*** DATA RECORDS ***

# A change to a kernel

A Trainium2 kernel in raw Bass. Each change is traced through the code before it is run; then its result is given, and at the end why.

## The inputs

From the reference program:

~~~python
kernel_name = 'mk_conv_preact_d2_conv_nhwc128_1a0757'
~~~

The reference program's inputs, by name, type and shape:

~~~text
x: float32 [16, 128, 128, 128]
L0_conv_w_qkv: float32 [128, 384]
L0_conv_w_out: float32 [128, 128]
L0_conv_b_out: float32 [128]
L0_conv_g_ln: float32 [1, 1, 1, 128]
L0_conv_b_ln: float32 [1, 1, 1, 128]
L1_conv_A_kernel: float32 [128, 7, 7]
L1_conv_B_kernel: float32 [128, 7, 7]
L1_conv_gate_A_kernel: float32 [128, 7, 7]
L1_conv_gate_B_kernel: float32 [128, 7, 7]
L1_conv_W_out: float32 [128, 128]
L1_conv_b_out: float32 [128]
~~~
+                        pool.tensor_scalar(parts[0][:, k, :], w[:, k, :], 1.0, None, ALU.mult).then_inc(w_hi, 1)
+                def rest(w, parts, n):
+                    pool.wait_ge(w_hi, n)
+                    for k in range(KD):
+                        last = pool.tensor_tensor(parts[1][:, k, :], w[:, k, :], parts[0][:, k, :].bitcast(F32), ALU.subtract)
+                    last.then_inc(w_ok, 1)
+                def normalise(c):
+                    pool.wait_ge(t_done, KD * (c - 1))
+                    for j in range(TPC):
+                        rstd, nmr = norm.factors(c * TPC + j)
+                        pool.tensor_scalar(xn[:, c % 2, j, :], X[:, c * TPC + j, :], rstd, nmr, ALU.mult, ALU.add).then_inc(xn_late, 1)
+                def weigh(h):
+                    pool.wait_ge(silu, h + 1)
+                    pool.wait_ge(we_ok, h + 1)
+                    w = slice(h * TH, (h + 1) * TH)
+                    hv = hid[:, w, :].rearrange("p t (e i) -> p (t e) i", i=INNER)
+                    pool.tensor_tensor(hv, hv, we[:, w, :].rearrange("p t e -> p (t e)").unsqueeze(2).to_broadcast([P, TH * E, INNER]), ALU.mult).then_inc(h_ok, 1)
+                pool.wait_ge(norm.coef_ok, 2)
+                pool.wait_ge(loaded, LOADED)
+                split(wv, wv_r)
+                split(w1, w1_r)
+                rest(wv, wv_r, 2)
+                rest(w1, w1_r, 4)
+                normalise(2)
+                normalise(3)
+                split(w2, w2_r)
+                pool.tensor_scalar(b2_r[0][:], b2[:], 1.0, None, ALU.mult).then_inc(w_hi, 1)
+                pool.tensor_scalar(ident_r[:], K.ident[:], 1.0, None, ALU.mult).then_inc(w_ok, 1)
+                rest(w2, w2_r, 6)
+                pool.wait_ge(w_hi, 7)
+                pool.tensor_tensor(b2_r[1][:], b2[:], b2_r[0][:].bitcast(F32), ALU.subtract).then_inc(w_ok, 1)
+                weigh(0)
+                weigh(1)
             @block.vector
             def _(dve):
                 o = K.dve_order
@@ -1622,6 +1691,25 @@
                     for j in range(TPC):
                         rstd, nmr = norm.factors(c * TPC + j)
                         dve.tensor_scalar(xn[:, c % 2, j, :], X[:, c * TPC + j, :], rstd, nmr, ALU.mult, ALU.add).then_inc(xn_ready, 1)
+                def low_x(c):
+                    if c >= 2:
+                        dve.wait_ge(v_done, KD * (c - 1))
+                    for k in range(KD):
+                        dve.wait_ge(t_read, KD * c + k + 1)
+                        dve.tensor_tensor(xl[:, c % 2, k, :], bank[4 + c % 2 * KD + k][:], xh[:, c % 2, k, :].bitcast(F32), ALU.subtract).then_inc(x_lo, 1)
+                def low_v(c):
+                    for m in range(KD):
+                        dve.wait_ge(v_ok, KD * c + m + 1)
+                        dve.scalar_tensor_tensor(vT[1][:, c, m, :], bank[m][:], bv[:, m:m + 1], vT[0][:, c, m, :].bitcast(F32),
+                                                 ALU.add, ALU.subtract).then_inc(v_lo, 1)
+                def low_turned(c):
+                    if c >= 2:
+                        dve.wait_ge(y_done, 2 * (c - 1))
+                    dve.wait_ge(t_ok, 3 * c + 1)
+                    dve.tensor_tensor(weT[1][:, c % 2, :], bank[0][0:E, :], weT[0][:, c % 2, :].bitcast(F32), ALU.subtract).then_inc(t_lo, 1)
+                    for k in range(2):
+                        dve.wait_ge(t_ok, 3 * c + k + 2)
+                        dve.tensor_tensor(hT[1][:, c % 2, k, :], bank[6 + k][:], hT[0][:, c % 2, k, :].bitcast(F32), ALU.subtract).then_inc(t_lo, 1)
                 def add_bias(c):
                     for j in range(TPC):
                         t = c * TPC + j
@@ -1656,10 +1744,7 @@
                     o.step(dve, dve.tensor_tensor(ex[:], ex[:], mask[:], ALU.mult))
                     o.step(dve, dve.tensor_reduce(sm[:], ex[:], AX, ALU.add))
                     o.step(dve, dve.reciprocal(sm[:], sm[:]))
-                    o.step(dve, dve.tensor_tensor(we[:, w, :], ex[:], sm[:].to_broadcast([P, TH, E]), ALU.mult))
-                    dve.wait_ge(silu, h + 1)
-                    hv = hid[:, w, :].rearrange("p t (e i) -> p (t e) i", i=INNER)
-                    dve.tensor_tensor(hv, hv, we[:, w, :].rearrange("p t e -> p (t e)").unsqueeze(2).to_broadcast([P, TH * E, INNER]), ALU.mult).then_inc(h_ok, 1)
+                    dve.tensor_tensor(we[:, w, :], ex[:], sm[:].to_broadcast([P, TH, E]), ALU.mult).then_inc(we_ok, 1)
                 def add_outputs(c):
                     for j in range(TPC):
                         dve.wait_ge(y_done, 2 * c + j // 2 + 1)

*** End of DATA RECORDS ***

EXERCISE GOAL.
Which lines in the data hold the string "unsqueeze"? Copy each of them.

TASK ANSWER.
+                    pool.tensor_tensor(hv, hv, we[:, w, :].rearrange("p t e -> p (t e)").unsqueeze(2).to_broadcast([P, TH * E, INNER]), ALU.mult).then_inc(h_ok, 1)
-                    dve.tensor_tensor(hv, hv, we[:, w, :].rearrange("p t e -> p (t e)").unsqueeze(2).to_broadcast([P, TH * E, INNER]), ALU.mult).then_inc(h_ok, 1)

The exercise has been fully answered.